I'm going back to bed now.

Tuesday, October 30, 2012

The Green Lady


The Green Lady for SoCo wave shredder, family man, teacher, and open-minded weird board enthusiast Paul.
8'ish with a full coke-bottle tint.
The Lady series, spawned by The Painted Lady, are northcoast-specific trim machines. They borrow heavily from Greg Liddle's hulls in concept, though only moderately in form. I'm aware that Lady is a terrible name for a surfboard model, but sometimes these things are out of my hands.
More rocker than a traditional hull and more meat in the rails for our long paddles, thick wetsuits and shelfy sandbars.

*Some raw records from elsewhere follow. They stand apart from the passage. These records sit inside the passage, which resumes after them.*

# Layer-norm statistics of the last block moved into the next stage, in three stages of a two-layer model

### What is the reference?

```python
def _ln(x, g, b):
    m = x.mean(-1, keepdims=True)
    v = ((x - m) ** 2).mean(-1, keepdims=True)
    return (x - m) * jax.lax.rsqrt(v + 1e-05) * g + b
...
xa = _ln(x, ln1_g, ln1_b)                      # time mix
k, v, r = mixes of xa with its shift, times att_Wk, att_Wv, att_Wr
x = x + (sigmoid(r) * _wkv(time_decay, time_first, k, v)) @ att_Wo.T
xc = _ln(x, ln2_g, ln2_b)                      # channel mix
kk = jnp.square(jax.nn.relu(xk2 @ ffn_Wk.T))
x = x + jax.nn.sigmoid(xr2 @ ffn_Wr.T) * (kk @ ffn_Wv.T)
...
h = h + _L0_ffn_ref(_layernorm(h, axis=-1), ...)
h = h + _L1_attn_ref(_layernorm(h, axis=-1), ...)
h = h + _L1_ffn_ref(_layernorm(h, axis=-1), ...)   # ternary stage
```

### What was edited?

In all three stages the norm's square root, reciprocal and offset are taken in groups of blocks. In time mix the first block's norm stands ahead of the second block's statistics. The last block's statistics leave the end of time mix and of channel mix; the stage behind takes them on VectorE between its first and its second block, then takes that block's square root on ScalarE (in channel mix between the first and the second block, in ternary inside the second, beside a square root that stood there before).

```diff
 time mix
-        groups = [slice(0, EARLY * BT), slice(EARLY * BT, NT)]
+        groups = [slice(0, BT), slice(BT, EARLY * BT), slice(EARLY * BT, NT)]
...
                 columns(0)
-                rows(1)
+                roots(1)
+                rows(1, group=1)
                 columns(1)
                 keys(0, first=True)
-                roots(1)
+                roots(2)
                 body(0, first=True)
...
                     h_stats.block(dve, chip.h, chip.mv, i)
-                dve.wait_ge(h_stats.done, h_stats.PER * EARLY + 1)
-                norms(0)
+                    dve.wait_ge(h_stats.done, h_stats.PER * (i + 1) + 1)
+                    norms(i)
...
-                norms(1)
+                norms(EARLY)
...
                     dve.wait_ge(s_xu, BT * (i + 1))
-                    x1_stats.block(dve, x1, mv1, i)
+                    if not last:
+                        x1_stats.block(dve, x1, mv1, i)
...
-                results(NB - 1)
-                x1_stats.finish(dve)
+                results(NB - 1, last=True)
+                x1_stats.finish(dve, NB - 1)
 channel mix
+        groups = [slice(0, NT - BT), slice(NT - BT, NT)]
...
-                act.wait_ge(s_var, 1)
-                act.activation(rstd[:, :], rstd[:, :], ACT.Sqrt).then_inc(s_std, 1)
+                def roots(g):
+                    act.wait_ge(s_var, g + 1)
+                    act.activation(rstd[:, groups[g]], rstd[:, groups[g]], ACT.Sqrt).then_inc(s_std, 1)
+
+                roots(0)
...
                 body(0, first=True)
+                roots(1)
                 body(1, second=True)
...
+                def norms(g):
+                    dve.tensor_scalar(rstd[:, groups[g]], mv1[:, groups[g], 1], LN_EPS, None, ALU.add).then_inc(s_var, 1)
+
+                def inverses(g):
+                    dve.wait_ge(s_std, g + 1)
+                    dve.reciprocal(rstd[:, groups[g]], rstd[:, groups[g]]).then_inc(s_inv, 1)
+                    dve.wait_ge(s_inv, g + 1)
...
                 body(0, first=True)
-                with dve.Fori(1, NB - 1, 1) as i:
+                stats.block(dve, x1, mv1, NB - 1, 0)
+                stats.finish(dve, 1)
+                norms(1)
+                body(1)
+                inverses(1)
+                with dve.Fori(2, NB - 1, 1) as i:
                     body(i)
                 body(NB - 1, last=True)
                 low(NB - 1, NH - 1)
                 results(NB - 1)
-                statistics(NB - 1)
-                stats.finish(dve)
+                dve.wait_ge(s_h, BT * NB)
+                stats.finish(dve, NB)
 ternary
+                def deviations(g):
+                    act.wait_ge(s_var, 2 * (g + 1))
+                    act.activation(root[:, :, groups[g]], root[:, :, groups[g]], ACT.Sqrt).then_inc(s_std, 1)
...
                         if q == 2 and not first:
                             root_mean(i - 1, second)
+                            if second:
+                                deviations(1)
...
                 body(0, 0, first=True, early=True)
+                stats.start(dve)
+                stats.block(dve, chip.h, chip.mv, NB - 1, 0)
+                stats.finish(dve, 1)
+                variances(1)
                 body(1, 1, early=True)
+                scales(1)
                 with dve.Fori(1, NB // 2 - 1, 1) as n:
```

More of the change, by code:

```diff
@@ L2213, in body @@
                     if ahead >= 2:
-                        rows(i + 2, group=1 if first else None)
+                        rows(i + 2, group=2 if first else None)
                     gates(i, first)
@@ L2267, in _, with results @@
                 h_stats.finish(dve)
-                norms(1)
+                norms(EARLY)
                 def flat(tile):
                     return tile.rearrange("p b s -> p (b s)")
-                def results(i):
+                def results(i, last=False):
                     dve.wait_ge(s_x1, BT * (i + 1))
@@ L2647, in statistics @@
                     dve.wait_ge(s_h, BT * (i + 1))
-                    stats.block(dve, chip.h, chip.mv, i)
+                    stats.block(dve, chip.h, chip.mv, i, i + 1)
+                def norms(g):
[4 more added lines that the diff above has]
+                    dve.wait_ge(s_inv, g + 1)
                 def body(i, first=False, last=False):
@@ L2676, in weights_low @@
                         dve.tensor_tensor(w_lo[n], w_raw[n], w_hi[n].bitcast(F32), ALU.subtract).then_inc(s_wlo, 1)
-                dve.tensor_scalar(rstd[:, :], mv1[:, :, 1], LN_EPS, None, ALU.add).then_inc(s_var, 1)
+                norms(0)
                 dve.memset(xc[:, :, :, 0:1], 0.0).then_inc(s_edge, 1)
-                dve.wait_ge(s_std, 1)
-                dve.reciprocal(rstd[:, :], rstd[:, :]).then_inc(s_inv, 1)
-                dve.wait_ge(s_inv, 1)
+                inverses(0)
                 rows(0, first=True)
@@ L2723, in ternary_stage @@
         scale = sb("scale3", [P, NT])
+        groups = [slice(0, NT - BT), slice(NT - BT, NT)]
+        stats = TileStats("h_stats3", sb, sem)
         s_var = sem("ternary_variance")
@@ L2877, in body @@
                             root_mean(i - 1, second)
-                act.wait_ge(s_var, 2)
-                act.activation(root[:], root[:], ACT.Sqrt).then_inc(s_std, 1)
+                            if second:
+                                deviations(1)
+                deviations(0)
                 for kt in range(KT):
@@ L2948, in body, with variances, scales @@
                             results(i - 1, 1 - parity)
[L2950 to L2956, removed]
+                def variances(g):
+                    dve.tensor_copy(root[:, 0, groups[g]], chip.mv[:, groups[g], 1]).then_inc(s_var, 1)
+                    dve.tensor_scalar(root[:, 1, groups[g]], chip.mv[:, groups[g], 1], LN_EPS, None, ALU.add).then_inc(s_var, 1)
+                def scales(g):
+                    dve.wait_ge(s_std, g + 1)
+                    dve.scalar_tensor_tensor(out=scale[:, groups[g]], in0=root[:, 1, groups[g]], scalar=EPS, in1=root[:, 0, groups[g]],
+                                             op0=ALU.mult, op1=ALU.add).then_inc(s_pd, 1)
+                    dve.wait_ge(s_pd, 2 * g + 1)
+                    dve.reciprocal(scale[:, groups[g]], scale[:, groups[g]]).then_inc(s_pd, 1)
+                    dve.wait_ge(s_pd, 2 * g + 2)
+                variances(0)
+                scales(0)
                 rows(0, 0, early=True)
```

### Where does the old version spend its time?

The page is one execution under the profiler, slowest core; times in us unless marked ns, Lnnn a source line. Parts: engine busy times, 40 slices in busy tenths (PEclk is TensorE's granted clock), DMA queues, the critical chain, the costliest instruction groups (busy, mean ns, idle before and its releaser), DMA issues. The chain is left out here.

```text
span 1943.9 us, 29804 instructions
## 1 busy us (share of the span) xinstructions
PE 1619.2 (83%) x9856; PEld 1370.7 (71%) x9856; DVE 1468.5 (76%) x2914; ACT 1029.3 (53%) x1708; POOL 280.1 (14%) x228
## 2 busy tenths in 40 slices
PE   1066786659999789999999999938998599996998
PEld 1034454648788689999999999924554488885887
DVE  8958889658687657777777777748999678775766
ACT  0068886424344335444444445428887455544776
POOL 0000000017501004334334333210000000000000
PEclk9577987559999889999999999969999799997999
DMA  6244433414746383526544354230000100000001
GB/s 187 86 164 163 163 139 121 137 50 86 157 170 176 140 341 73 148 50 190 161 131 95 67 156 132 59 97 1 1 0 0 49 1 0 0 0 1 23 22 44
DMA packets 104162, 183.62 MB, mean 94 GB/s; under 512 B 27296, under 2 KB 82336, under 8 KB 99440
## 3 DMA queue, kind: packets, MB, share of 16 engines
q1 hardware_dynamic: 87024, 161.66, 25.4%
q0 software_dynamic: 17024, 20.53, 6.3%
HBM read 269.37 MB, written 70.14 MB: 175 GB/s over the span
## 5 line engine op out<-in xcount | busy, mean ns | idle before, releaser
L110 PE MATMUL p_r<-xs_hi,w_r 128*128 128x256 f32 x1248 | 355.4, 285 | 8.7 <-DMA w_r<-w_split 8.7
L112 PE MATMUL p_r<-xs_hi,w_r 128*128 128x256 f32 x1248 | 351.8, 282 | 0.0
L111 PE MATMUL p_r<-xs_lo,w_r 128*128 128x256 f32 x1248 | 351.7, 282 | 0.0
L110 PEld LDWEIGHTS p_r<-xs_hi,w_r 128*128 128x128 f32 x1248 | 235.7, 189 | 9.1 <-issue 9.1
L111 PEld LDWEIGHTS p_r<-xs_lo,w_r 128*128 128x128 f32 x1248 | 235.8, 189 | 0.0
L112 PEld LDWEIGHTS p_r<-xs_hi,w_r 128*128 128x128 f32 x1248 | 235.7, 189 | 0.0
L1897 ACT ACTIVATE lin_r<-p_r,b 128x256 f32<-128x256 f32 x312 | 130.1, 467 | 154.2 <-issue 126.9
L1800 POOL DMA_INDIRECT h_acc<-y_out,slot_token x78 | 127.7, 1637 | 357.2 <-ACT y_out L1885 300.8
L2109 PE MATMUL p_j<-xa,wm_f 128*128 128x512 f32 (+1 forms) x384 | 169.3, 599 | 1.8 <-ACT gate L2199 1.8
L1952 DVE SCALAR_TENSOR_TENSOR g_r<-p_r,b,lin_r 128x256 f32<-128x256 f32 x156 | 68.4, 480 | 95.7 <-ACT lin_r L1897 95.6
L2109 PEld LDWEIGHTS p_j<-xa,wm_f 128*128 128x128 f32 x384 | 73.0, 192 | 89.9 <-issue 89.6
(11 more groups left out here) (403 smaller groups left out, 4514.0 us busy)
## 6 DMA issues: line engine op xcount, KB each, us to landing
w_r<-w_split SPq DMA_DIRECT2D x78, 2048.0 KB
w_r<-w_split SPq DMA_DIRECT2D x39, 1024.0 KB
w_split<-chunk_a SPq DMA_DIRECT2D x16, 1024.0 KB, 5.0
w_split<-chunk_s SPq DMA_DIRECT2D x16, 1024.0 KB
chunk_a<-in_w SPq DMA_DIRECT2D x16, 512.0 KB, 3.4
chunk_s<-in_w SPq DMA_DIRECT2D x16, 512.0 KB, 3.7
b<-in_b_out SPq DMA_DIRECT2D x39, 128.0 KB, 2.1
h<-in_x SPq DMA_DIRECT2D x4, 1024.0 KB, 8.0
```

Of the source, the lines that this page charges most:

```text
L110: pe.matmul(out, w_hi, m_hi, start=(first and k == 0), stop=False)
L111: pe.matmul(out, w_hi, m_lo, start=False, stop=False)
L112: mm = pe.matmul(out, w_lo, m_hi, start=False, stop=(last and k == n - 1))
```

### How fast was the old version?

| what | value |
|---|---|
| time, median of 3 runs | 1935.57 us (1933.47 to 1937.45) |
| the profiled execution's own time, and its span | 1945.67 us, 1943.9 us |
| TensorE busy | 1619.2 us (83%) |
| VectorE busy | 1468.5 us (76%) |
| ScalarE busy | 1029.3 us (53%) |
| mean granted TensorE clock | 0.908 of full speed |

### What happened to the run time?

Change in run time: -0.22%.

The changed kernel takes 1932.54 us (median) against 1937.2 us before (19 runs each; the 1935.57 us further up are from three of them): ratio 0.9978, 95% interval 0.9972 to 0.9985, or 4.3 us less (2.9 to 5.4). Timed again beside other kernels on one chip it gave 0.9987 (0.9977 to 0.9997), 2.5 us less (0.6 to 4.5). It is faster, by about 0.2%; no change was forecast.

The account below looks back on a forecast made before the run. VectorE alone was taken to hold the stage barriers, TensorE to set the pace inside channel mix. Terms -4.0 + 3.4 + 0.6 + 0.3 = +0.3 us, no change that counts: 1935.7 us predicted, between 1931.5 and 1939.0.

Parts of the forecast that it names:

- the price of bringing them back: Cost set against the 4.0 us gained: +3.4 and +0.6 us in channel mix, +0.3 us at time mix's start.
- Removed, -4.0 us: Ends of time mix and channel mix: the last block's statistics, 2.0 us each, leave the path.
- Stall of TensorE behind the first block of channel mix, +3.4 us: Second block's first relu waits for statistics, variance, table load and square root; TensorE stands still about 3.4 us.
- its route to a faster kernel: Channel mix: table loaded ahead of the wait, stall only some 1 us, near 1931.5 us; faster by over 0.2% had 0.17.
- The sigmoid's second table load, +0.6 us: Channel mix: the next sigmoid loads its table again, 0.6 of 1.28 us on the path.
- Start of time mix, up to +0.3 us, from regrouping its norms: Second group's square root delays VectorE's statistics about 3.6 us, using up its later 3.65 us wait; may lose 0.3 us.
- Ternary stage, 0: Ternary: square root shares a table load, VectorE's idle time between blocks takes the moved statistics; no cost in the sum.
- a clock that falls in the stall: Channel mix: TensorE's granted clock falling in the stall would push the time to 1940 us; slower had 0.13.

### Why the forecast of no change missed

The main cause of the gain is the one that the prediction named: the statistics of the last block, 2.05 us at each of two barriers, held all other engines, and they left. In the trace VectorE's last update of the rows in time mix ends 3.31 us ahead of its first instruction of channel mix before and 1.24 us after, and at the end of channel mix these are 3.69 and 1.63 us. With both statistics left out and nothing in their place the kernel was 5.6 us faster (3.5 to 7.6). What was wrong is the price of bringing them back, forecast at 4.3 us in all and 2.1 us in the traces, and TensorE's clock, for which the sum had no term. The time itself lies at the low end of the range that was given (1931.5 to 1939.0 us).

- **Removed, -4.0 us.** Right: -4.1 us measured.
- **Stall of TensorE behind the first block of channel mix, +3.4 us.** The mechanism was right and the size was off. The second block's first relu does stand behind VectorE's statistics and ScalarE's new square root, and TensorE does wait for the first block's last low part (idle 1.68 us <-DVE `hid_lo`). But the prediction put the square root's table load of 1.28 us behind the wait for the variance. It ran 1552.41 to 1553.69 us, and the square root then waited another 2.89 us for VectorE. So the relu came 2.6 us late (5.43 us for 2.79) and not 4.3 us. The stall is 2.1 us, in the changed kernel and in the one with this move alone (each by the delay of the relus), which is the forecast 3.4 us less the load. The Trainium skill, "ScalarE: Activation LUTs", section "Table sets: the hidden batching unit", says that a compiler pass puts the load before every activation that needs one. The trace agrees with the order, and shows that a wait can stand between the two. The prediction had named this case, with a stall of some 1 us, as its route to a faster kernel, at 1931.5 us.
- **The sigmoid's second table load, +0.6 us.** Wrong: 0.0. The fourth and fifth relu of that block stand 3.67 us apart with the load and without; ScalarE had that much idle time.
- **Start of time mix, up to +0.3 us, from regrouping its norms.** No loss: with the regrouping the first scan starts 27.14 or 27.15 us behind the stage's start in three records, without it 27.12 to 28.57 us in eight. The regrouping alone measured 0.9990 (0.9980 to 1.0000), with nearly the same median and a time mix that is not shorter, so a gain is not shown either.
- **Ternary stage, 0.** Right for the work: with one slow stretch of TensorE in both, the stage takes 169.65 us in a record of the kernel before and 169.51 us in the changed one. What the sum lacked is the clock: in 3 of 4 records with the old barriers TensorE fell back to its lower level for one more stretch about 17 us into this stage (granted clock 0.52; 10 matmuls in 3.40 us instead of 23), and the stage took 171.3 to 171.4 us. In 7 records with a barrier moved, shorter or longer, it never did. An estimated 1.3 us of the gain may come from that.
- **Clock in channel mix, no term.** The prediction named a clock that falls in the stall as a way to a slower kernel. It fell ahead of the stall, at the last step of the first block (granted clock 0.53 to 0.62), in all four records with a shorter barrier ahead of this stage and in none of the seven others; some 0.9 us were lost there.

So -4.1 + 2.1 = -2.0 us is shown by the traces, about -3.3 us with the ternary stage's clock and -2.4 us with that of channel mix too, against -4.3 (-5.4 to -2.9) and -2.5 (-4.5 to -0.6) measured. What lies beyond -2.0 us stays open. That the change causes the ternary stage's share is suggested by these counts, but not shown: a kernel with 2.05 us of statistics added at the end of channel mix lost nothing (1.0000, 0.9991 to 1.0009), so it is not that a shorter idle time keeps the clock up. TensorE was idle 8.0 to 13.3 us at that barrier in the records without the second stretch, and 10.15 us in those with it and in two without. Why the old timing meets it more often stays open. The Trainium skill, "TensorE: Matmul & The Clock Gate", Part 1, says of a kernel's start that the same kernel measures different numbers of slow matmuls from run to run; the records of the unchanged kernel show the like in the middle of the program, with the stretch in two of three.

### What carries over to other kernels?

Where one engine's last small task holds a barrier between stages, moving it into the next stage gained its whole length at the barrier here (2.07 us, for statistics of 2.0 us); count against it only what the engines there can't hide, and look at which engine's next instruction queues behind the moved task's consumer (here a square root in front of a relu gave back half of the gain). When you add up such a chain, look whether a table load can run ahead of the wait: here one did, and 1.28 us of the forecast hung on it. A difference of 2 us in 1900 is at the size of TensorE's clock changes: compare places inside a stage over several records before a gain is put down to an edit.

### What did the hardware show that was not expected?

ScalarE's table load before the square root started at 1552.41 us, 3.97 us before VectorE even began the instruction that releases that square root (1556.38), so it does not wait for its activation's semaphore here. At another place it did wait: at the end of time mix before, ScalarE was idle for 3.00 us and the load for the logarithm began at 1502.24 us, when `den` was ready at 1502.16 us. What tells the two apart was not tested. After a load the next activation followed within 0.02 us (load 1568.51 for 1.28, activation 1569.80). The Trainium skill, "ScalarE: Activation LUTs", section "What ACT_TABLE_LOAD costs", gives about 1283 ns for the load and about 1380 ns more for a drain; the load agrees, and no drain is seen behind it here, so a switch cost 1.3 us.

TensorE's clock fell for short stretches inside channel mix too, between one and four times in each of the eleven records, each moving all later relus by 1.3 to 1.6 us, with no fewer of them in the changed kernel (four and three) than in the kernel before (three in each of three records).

 Less convex on the bottom of the board, and pulled in noses and tails to fit in steeper pockets.
These things work best with some added length—think mid seven foot to mid eight foot range. This gives them a long rail line for drive and hold. A flexie fin rounds out the package with the result of a fast, maneuverable, drivey pocket rocket that finds the power spot on the wave and holds tight. Think: greased pelican getting shot out of a black-bored 28” Browning Citori barrel.

Actually, don’t think that. It’s kind of gross. I’ll let you come up with your own parallel—you’re an adult and I trust you.
If you’re an East Coaster dealing with the aftermath of Sandy, our thoughts are with you.